Tobacco gets a bad rap. That’s partly why celebrated Colorado Cannabis Chamber of Commerce president and former alcohol lobbyist Tyler Henson is leaving the cannabis industry and heading to save the cigar industry. If you love spliffs but don’t like the addictive properties of nicotine, or just want to try something different, perhaps another vice is right. From mildly to wildly enhancing, these natural tobacco substitutes have some interesting synergies with cannabis.
Portland-based Reiki master and herbalist Alyssa Joy Wildrick recommends mixing several different herbs, depending on mood and taste. “My most favorite smoking herbs are coltsfoot for respiratory ailments, California poppy for anti-anxiety and focus, plus a light sprinkle of peppermint for taste. Mullein always seems to find its way into my smoke blends, even with cannabis, as it burns well and helps to keep the lungs clear and open,” says Wildrick. “I keep a daytime and evening herbal blend mixed up at all times so I can quickly throw that into my cannabis. My daytime blend consists of mullein, rose, peppermint, and coltsfoot. My evening blend has damiana, chamomile, passion flower, and California poppy. I find it hard to smoke cannabis without them anymore. Yet, they are equally as enjoyable on their own.”

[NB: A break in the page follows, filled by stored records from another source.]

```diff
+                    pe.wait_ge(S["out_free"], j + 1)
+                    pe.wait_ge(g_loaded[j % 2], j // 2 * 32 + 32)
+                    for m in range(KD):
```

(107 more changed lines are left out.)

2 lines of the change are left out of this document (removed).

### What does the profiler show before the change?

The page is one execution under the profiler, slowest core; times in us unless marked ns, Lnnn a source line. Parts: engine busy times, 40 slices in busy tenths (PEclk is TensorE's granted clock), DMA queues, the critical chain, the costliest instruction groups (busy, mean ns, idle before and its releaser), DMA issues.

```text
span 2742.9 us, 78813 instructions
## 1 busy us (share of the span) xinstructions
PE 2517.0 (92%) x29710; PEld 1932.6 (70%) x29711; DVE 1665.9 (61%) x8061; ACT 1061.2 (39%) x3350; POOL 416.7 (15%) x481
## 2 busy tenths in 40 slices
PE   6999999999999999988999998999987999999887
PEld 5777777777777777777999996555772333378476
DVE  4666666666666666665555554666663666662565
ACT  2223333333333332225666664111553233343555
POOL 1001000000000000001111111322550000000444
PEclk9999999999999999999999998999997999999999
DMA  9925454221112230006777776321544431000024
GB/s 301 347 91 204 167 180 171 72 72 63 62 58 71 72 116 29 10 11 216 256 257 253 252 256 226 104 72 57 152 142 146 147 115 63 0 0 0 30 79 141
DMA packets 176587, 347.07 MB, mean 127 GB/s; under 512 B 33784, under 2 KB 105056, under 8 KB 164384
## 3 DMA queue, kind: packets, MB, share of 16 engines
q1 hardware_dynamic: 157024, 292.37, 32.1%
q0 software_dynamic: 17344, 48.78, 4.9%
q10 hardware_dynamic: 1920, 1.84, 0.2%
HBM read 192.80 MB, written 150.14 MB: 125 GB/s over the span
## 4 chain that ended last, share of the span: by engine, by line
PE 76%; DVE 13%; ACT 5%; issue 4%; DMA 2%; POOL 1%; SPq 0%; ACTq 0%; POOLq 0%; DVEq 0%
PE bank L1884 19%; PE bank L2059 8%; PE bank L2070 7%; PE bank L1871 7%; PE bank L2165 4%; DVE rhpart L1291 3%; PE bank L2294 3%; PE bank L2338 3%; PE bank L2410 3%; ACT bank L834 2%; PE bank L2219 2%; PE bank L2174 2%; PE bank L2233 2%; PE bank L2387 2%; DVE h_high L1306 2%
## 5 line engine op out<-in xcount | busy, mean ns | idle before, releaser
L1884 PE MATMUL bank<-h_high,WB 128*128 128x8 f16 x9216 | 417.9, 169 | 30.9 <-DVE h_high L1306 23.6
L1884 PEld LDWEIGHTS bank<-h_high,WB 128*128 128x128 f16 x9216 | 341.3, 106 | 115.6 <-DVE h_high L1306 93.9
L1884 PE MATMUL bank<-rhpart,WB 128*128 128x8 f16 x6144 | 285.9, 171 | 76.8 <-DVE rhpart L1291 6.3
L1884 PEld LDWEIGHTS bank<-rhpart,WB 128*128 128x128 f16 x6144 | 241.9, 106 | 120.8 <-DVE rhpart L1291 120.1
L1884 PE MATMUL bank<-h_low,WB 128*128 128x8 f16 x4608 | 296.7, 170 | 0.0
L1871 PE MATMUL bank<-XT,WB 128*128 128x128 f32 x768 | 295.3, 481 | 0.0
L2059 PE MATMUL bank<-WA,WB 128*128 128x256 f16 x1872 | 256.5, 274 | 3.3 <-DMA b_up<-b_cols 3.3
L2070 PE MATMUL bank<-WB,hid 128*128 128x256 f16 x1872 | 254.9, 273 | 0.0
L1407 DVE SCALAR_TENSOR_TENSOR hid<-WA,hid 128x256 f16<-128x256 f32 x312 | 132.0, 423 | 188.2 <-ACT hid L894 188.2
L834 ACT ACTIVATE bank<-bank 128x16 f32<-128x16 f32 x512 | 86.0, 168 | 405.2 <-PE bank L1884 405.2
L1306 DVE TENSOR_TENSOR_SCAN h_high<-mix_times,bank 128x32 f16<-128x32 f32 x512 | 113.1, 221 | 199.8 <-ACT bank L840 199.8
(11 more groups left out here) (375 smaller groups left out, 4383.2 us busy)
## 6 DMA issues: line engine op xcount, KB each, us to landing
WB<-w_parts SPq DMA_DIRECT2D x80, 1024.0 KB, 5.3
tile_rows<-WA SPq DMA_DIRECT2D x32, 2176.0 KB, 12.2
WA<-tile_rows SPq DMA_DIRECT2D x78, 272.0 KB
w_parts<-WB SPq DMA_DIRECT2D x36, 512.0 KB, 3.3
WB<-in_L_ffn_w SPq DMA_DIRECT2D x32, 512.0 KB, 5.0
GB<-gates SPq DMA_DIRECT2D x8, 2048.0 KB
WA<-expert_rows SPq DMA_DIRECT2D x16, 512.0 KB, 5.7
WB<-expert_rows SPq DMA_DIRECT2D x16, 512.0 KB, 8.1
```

Often used in landscaping, don’t be surprised if you find Salvia divinorum, a member of the sage family, growing in your front yard. A psychoactive plant religiously used by Mazatec shamans to induce visionary states and spiritual “out of body” experiences, users report synesthesia, hysterical laughter, visions of fractal patterns, memories from childhood, being pulled in a direction, and feelings of melding into objects for brief periods of time; anywhere from five minutes to half an hour.

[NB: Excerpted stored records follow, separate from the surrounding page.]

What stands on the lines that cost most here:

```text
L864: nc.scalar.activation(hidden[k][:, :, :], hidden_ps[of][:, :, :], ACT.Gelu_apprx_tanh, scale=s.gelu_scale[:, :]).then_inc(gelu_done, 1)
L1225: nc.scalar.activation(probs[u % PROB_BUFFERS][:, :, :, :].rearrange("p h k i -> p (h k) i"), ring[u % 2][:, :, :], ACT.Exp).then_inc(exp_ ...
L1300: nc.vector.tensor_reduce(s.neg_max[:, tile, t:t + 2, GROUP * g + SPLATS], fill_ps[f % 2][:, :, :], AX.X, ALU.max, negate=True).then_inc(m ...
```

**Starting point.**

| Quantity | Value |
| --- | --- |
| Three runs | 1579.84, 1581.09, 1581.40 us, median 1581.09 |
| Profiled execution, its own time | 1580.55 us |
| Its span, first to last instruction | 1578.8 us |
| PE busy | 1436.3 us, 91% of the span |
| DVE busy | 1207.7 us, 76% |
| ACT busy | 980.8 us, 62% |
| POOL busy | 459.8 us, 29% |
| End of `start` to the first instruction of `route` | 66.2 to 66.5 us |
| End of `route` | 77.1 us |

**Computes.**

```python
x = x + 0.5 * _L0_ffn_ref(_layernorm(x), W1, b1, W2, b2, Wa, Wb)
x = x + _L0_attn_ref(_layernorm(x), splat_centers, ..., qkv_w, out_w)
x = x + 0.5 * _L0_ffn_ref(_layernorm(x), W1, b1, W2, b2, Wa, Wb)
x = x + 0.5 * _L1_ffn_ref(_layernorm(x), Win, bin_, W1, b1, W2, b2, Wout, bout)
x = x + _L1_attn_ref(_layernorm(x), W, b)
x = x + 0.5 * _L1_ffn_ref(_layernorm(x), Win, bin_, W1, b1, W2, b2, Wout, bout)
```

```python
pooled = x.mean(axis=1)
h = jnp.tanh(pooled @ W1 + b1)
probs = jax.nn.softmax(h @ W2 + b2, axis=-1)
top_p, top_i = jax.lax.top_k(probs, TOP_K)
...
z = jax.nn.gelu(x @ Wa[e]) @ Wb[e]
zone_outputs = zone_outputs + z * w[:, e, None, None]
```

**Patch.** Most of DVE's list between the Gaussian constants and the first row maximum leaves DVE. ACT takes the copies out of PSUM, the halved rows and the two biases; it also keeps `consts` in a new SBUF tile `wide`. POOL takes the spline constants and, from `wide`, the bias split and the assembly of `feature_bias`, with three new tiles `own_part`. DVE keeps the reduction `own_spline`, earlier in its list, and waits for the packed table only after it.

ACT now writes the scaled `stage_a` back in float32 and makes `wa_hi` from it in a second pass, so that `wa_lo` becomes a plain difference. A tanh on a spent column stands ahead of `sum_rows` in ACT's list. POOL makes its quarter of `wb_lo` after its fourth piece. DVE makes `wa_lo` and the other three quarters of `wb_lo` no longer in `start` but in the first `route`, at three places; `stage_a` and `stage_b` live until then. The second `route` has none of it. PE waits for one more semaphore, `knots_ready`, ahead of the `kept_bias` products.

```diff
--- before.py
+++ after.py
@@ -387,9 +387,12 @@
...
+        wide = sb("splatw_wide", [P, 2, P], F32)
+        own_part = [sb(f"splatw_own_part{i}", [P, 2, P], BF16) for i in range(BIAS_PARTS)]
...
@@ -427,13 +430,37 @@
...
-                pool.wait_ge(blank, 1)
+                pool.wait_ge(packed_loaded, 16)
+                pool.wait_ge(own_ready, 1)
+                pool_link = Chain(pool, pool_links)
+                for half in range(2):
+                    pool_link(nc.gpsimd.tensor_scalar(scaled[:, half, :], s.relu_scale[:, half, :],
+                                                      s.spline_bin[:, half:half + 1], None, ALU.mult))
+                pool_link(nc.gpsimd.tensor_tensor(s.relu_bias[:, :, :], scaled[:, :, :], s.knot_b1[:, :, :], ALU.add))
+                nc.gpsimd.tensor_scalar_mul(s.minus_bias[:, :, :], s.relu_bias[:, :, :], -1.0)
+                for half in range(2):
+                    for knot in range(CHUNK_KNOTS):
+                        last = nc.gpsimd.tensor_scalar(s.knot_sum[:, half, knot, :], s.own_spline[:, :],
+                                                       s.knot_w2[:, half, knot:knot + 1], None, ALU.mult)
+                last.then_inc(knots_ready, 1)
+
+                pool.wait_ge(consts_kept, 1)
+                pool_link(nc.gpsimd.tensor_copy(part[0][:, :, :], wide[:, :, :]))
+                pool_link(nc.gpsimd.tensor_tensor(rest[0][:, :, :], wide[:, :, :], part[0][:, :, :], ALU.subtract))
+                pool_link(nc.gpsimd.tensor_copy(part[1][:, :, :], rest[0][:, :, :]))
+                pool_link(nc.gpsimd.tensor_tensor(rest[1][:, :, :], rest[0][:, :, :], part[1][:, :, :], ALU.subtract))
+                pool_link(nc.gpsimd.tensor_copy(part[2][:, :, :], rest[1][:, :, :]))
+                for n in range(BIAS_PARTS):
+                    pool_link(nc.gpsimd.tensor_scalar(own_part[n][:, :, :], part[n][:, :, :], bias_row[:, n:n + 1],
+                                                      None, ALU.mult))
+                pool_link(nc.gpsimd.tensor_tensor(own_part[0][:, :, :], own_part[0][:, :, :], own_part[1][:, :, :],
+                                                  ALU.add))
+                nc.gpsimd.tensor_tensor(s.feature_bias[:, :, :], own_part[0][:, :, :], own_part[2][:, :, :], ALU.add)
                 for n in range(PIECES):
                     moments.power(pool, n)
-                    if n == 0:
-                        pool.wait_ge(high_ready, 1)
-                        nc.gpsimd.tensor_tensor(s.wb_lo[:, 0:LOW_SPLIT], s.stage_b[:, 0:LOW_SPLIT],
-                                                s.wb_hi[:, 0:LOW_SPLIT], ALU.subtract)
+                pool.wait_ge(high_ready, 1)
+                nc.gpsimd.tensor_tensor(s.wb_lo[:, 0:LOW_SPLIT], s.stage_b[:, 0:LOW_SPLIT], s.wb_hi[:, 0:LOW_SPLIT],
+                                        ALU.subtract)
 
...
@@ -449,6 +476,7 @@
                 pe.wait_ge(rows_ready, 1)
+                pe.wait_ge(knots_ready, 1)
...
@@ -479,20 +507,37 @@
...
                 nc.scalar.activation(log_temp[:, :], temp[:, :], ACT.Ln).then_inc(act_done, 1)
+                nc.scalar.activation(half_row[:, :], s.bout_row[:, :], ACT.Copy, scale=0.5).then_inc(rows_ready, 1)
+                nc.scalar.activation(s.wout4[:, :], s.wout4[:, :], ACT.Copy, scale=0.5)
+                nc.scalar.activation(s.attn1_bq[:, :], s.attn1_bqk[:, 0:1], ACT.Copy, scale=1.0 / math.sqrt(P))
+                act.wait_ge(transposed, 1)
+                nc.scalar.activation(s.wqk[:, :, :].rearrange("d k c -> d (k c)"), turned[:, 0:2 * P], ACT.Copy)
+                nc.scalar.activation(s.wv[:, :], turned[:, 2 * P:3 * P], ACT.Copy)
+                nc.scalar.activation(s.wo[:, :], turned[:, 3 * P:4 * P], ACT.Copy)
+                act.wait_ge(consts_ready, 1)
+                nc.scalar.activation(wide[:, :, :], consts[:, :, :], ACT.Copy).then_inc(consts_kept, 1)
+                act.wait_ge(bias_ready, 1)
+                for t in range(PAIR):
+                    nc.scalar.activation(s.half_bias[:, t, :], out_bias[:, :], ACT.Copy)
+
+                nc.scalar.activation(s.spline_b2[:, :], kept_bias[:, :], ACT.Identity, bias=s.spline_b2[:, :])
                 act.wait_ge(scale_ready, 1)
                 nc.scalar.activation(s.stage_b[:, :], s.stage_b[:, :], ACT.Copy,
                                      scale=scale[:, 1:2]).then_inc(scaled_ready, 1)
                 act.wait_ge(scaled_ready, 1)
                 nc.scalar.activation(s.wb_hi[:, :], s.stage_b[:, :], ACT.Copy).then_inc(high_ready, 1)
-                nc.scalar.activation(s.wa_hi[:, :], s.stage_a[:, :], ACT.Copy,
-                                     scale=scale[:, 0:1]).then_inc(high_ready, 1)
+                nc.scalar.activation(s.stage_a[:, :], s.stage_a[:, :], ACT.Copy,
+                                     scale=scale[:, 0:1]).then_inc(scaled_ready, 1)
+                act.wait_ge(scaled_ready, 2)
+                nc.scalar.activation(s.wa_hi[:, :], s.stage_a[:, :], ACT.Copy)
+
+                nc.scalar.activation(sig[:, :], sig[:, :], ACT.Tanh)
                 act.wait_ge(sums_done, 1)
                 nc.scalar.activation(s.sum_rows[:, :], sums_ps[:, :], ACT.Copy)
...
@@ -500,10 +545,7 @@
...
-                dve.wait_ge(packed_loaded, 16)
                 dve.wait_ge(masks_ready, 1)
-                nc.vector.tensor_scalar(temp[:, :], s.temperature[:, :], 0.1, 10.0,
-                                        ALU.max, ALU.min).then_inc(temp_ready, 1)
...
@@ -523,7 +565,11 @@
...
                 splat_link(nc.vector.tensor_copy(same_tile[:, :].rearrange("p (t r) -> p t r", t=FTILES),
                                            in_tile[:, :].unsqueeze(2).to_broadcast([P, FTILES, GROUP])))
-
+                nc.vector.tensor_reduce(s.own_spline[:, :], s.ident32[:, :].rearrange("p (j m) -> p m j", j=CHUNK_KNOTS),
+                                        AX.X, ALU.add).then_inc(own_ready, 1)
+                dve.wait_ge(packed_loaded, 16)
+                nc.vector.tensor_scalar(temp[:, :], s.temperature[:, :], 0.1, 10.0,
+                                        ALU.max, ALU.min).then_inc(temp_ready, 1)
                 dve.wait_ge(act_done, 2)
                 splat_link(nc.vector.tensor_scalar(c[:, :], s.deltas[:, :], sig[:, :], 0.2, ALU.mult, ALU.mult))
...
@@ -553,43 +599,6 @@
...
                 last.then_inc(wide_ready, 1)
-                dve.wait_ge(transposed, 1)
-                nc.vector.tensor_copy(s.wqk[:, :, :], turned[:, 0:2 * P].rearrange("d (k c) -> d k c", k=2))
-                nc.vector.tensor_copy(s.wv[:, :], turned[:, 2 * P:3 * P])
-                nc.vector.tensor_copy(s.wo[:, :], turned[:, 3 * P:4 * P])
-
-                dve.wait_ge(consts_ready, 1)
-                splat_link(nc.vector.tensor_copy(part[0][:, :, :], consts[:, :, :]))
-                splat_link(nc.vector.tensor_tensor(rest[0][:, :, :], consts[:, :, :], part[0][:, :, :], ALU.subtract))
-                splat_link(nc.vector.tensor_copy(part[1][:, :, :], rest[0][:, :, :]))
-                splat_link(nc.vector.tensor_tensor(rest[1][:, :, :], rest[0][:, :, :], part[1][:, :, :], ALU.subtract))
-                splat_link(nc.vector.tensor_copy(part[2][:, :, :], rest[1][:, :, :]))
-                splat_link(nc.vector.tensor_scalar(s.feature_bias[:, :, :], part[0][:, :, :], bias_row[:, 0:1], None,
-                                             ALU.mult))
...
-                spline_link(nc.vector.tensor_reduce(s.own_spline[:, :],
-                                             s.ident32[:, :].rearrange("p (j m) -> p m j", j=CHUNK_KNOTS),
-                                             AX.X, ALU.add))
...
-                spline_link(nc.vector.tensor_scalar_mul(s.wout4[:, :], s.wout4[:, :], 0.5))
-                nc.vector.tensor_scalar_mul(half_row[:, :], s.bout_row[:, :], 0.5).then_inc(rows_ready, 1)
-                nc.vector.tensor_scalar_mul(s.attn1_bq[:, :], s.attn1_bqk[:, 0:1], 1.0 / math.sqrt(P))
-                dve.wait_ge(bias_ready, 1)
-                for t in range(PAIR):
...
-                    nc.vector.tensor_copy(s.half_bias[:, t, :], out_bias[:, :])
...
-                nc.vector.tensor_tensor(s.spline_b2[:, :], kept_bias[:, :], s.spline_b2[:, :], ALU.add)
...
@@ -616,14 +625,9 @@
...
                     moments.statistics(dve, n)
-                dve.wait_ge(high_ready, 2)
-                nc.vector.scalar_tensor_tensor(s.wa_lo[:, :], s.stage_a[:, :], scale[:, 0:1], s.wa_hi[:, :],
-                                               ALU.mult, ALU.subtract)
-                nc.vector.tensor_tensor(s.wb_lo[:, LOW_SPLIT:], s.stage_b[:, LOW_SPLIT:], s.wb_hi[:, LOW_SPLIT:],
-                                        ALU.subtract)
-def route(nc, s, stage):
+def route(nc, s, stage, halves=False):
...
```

Combined with cannabis, some users report an intensified and extended trip while others suggested an exaggerated case of the giggles. Since sensations can be strong under the influence, this plant is to not be taken lightly. First-timers may benefit from having a chaperone nearby in case the trip is too intense. Be sure to take a seat before inhaling. Then, prepare for blastoff. Note: While salvia is federally legal, some states have banned it.
As it turns out, ’nip’s not just for cats. Catnip, also known as Nepeta cataria, is a member of the mint family known to ease respiratory congestion and alleviate anxiety. When smoked, the feline-friendly herb warms the body, oftentimes producing a mild euphoria and sense of sedation mingled with giddiness.
When consumed alone, no visionary effects occur. But when smoked with dream-enhancing herbal aphrodisiacs like valerian or damiana, one may feel a little frisky before nodding off to vivid imagery. When smoked with cannabis, it’s a great way to extend an expensive stash and mellow out the intense potency of a buzz.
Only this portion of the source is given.